What keeps the world going is a thousand acts of tenderness toward unimportant things and people you don’t have any relation toward except you assume responsibility for.
I take pride in caring for all of the potted plants I’ve ever adopted. The one loss—an anthurium that was browning in my attic room and so I transplanted it to a bigger pot in an airier room until it slowly withered—stings all the more. Sure, plants don’t have souls, but they have life which is more than you can say for an iPhone or an SUV or the internet, which spend plenty of time maintaining.
We live too much among dead things.
We have been so well-formed not to let our heart bleed even just a little for the things and people that are usually treated like collateral damage: the birds that fly into windows, the turtle underneath the car wheels, the man who missed his plane.
The engines keep going, the forms are filled out, the small acts of mercy that get anyone to their final destination don’t figure into our algorithms.
We live in a world of machines—machines don’t care about the very soft and squishy flesh we’re made of that’s so susceptible to damage. How did we create a world so hard-edged? Ever since humans discovered iron we have been fascinated by these creations made in the image and likeness of our most stubborn powers. Our bones may be inside our skin but we do love our exoskeletons. We feel for a moment like we are also a two-ton killing machine. The deer hits the hood with a thump and then is eaten by vultures over the course of a weekend. We forget, in this picture, that our lot is the deer’s.
The machine will never feel pain, from its birth on the factory floor to its death in the junkyard. So why do we identify more with the car, when death will one day hit us, like the deer, and we will depend on the kindness of those still living to mourn us and carry us to a grave?
We are so cavalier about the death of the beautiful.
Machines want us, their makers, to believe that we are like them: powerful, eternal, untouchable.
But we are like what the machines have paved over and dug up: we are made of dust and humus, and we will one day return to the rich clay we came from. Concrete, what have you to do with me? What can we possibly learn about human nature from steel? Machines know nothing about what it is to be born or what it is to die, events that bring us into life from somewhere and set us back to rest into something.
Humans are so divorced from the land of the living. We have forgotten our kinship with the earth and instead spend our days in the land of the dead.

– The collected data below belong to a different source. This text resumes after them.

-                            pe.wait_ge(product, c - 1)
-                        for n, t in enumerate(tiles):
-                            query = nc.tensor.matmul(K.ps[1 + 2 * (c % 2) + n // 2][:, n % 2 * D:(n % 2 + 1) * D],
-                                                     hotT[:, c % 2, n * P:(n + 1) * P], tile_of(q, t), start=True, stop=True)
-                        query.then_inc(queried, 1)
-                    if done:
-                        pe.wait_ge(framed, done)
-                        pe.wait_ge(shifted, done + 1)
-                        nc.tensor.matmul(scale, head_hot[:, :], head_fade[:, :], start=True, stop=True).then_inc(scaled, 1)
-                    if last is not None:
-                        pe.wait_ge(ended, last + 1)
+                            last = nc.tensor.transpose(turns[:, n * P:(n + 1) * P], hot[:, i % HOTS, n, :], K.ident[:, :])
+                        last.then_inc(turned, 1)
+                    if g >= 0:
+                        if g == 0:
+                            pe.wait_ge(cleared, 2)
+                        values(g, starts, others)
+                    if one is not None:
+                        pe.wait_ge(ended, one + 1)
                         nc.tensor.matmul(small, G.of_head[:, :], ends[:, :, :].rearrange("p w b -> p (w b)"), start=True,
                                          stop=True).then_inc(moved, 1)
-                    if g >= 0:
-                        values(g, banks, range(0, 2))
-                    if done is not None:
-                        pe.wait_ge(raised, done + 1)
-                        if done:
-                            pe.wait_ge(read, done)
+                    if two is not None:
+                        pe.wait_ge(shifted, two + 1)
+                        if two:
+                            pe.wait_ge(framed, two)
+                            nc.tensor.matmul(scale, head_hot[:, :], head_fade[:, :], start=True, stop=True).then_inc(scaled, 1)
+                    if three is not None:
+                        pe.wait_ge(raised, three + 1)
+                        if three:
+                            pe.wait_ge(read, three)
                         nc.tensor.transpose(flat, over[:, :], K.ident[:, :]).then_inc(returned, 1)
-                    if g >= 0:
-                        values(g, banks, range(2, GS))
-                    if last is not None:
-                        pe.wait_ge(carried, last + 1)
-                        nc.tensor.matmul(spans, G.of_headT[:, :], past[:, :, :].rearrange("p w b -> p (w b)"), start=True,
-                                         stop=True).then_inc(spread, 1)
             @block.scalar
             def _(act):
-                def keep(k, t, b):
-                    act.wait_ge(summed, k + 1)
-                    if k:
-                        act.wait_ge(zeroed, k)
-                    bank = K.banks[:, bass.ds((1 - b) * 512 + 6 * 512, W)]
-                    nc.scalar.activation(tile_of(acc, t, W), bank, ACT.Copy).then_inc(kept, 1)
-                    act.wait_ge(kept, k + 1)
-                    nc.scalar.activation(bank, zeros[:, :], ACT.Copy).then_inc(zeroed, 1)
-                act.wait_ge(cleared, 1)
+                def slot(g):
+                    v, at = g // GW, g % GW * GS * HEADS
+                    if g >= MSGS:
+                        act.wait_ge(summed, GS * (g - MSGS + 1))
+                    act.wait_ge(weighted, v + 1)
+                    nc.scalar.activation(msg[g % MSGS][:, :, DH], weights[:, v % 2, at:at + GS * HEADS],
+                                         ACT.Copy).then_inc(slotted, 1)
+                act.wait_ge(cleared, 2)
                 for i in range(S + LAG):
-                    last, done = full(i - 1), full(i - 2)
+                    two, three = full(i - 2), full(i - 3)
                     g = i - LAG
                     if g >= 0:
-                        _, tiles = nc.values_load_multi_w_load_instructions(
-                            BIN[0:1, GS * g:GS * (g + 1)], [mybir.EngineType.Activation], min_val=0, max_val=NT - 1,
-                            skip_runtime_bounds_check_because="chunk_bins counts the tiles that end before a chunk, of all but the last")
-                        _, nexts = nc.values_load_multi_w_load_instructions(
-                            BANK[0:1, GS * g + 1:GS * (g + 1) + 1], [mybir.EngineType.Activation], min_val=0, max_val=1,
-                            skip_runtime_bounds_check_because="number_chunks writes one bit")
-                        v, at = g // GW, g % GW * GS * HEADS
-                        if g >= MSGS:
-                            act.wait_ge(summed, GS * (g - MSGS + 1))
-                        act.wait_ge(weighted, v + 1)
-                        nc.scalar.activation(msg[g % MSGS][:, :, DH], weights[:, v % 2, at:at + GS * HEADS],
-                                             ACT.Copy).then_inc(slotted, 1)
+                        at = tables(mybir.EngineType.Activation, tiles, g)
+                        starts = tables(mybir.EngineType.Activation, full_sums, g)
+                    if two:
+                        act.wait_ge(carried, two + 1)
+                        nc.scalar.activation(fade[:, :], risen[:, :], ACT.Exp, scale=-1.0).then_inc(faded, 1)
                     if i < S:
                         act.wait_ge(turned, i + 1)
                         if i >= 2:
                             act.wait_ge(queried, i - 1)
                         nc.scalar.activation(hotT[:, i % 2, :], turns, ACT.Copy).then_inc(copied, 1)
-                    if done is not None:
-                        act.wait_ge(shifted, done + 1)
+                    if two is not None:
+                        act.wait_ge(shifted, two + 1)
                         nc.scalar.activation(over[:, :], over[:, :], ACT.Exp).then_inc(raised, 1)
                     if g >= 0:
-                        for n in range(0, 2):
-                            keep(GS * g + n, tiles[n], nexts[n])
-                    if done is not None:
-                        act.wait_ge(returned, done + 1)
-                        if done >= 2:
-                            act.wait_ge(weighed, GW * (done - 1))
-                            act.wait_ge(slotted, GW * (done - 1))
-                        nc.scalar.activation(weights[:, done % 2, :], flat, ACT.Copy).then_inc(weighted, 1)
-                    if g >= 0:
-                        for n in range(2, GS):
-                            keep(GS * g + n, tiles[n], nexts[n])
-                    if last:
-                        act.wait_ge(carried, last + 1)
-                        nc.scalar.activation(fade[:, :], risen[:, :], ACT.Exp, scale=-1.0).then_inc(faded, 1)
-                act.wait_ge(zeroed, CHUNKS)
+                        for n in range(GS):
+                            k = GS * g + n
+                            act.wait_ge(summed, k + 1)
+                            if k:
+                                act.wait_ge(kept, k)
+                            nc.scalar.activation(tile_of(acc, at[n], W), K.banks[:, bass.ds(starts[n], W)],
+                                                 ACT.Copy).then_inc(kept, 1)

I read about a man who tortured a wolf in Wyoming and I thought how sad that he no longer knows who he is or knows that he is human. He thinks he is a car—exempt from the circle of life or any sort of ecosystem—he thinks he owes creation nothing and it exists for no reason that has anything to do with him. What does he see when he looks at the world outside? Does he feel like a stranger to the trees? How can you see anything clearly if you don’t look at a bluebird—much less a wolf—with awe? Killing has to happen, sure—I’ve swatted several mosquitos while writing this—but isn’t being an agent of death something to mourn rather than relish?
I thought of the fox that Rainy the Cat and I saw twice last Friday, visiting the compost heap in the morning and the evening.
We opened the front door and saw a flash of copper in the woods past the driveway. Rainy, so quick to dash across the yard like a small grey lion (big or small, cats all have the same gait) in hot pursuit of squirrels or bold songbirds, settled into her watchful loaf position next to me, eyeing the fox carefully as he worked his way back toward the creek.
Catherine Raven says housecats can harass foxes, but he looked twice as big as the cat. I couldn’t imagine her causing him any harm, particularly as she folded herself into my shadow, watching.
And Rainy is not a fearful feline—she climbed two trees on Monday and, despite some crying at a challenging fork in the branches—made her way back down both again with only a little bit of skidding.
I have grown to love our daily walks—a ritual that began in Holy Week—where we explore some small stretch of pine woods together, walking with an invisible line between us, moving in that universal, inter-species communication of togetherness.
Every mammal knows the sign for “come on, this way”: you take a few steps and turn and look expectantly. Your companion—be they human, cat, dog, or deer—will follow. If they get too distracted by the glowing rectangle in her hand or a hole at the base of an oak tree, then just call their name or mew a little bit, and they’ll get the message.
Now she is licking the bag of birdseed I just brought home from the store. Rainy loves licking plastic—a Ziploc bag from Minnesota, a package of Cadbury chocolates, the packaging on pads and tampons—she will lick obsessively until I intervene, afraid she’ll bite a small piece off and choke.
I looked it up on the internet (cat aficionados have even more opinions than gardeners), and the general consensus seemed to be that cats just love plastic. Plastic appears dead but is made out of living things—it’s made of vegetable oils and animal fats, and, apparently, cats get excited about smelling and tasting those.
I wonder sometimes what the world looks like from the perspective of the cat, who is too alive to see the world as dead.